OCaml arrays are mutable, and it's hard to avoid treating them just like arrays in an imperative language.
Haskell has immutable arrays, but from my (limited) experience with Haskell, you end up switching to monadic, mutable arrays in most cases. Immutable arrays are probably amazing for certain specific purposes. I've always imagined you could write a beautiful implementation of dynamic programming in Haskell, where the dependencies among array entries are defined entirely by the expressions in them. The key is that you really only need to specify the contents of each array entry one time. I don't think Gaussian elimination follows this pattern, and so it seems it might not be a good fit for immutable arrays. It would be interesting to see how it works out, however.

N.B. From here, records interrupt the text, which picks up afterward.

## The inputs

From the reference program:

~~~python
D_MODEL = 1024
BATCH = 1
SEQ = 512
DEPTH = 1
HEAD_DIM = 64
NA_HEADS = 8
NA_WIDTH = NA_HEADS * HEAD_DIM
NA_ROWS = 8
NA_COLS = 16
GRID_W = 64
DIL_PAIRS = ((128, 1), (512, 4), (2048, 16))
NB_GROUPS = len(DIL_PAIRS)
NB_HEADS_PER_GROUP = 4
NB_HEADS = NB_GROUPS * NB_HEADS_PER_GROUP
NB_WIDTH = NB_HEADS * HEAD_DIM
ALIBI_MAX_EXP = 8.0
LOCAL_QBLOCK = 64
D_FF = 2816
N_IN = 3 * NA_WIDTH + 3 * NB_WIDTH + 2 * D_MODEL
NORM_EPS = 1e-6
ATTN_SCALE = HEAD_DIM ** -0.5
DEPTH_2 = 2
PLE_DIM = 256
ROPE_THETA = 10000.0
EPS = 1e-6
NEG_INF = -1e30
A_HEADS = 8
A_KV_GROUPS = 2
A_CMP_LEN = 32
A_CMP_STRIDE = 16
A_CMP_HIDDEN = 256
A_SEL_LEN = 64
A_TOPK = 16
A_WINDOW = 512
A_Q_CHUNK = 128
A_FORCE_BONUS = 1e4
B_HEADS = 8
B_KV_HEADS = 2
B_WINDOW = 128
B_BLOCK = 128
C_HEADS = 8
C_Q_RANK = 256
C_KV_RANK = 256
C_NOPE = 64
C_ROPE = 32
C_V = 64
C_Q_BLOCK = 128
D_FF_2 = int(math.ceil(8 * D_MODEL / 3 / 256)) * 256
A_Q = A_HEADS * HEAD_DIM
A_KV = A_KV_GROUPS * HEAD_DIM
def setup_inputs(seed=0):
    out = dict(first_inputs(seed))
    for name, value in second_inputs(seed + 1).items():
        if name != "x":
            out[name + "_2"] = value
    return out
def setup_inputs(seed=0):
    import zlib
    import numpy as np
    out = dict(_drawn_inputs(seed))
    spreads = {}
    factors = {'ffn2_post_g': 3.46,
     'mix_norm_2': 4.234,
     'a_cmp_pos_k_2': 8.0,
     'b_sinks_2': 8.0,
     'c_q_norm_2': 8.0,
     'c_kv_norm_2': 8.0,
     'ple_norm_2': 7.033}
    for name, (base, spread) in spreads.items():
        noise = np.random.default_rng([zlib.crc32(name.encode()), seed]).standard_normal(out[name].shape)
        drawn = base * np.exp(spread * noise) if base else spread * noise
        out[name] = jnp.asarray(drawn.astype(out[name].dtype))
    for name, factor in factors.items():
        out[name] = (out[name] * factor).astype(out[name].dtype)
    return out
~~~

You can use a Map to emulate a matrix. The key would be a pair of integers referencing the row and column. You'll want to use your own get x y function to ensure x < n and y < n though, instead of accessing the Map directly. (edit) You can use the compare function in Pervasives directly.
module OrderedPairs = struct
type t = int * int
let compare = Pervasives.compare
end
module Pairs = Map.Make (OrderedPairs)
let get_ n set x y =
assert( x < n && y < n );
Pairs.find (x,y) set
let set_ n set x y v =
assert( x < n && y < n );
Pairs.add (x,y) set v
Actually, having a general set of functions (get x y and set x y at a minimum), without specifying the implementation, would be an even better option. The functions then can be passed to the function, or be implemented in a module through a functor (a better solution, but having a set of functions just doing what you need would be a first step since you're new to OCaml). In this way you can use a Map, Array, Hashtbl, or a set of functions to access a file on the hard-drive to implement the matrix if you wanted. This is the really important aspect of functional programming; that you trust the interface over exploiting the side-effects, and not worry about the underlying implementation --since it's presumed to be pure.
The answers so far are using/emulating mutable data-types, but what does a functional approach look like?
To see, let's decompose the problem into some functional components:
Gaussian elimination involves a sequence of row operations, so it is useful first to define a function taking 2 rows and scaling factors, and returning the resultant row operation result.
The row operations we want should eliminate a variable (column) from a particular row, so lets define a function which takes a pair of rows and a column index and uses the previously defined row operation to return the modified row with that column entry zero.
Then we define two functions, one to convert a matrix into triangular form, and another to back-substitute a triangular matrix to the diagonal form (using the previously defined functions) by eliminating each column in turn. We could iterate or recurse over the columns, and the matrix could be defined as a list, vector or array of lists, vectors or arrays. The input is not changed, but a modified matrix is returned, so we can finally do:
let out_matrix = to_diagonal (to_triangular in_matrix);
What makes it functional is not whether the data-types (array or list) are mutable, but how they they are used. This approach may not be particularly 'clever' or be the most efficient way to do Gaussian eliminations in OCaml, but using pure functions lets you express the algorithm cleanly.